How Electricity Actually Works


In November of last year I posted a Vertasium YT vid titled "The Big Misconception About Electricity".  Well it caused quite a stir and like an arachnid had many legs many of which attempted to draw A'gonrs into the poison fangs!

Well, here is the follow-up to that original vid which caused quite a stir in the "intellectual" community as well.

Vertasium "How Electricity Actually Works".

 

This does have implications for our audio cabling...

Regards,

barts 

128x128barts

Einstein, like all big brains was confident perhaps to the point of arrogance (at times). However, he was also humble enough to admit he was wrong and did that when he was proven wrong.

When Einstein submitted a paper arguing that gravitational waves don't exist to Physical Review, the journal’s editor sent it back to for revisions. Outraged, Einstein withdrew it. By the time he submitted it to another journal, he had corrected his mistake. The revised paper argued that gravitational waves do, in fact, exist.

Almost every "great" physicist and engineer I have worked with will argue to the death that they are right. When you are in their field, they are not humble. However, what separates them from the not great ones is while they are arguing to the death, there is a little voice in their head going "maybe I am wrong". Arguing to the death is part of their process, even if unconsciously, for testing and refining their ideas. The not great ones don't have that voice. Their arguments become emotional, perhaps personal, and they won't go back and look for errors and test their hypothesis, but will look for reasons they are right. Even when it becomes obvious, even to them, that they are wrong, they look for ways to make it seem like something extraneous was responsible for their failing.

@deludedaudiophile -

     Thank you for establishing the point I made, in an earlier post, regarding not always believing oneself to be THE POPE!

                                                                  As I posted::

Feynman was and will remain, my favorite lecturer (yeah: I’m that old).

He mentioned often (and: I took to heart) his favorite Rule of Life: "Never stop learning!"

For all his genius, he never grew overly confident in his beliefs. The perfect obverse to the Dunning-Kruger sufferer.

ie: “I can live with doubt and uncertainty and not knowing. I think it is much more interesting to live not knowing than to have answers that might be wrong.”

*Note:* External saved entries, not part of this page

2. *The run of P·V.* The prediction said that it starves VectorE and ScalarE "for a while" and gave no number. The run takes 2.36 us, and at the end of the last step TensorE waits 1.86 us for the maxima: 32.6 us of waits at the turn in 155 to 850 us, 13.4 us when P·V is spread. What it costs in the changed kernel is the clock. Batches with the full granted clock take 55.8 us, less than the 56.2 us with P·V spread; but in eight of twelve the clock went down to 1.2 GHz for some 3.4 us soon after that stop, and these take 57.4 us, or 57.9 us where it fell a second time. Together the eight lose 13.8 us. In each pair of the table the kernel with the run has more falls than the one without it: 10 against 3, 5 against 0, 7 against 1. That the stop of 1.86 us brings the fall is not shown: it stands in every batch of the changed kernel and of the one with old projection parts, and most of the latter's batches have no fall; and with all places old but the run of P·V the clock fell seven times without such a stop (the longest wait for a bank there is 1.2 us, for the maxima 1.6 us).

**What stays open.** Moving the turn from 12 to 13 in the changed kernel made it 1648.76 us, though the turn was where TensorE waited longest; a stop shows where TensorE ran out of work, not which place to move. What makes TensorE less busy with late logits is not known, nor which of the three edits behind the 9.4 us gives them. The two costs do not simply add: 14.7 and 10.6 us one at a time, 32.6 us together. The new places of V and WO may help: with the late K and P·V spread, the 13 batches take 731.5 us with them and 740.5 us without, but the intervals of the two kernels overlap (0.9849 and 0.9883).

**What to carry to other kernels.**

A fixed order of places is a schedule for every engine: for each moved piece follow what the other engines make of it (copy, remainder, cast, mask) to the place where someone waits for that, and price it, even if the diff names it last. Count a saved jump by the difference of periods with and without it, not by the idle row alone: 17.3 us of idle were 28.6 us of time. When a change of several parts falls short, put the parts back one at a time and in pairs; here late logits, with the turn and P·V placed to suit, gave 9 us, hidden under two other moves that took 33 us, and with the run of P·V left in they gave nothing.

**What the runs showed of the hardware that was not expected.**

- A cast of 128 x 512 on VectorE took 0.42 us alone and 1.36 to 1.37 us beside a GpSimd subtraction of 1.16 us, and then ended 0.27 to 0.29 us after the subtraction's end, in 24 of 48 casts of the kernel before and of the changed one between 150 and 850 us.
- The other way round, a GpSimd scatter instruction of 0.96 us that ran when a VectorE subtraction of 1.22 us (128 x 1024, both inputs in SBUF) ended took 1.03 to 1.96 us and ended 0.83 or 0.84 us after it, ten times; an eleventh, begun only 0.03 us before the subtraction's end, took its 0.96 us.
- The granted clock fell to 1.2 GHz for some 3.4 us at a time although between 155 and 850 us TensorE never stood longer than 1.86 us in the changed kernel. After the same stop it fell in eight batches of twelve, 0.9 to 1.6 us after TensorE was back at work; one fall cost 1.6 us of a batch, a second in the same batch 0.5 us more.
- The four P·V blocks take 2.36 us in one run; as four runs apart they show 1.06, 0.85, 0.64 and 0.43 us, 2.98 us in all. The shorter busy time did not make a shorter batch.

and: “I have approximate answers, and possible beliefs, and different degrees of certainty about different things, but I’m not absolutely sure of anything.”

Tesla is probably my favorite innovator, who (despite the incessant, projectile vomit, from his day’s naysayers), took the World, kicking and screaming, into the 20th century, with his inventions.

 

"However, what separates them from the not great ones is while they are arguing to the death, there is a little voice in their head going "maybe I am wrong". "

To carlsbad

581 posts

 

@builder3 I'd say that there are a lot of affluent people here...seems there is a low positive correlation between detailed technical knowledge and fiscal success.

------

Just as there's an obvious and direct correlation between how impressed you are with yourself and how much of a complete jack**s you are

When I don't understand something and my head starts spinning I just remind myself the earth is the center of the universe and not to wander over the edge.

Some day we will understand electricity, but today is not that day.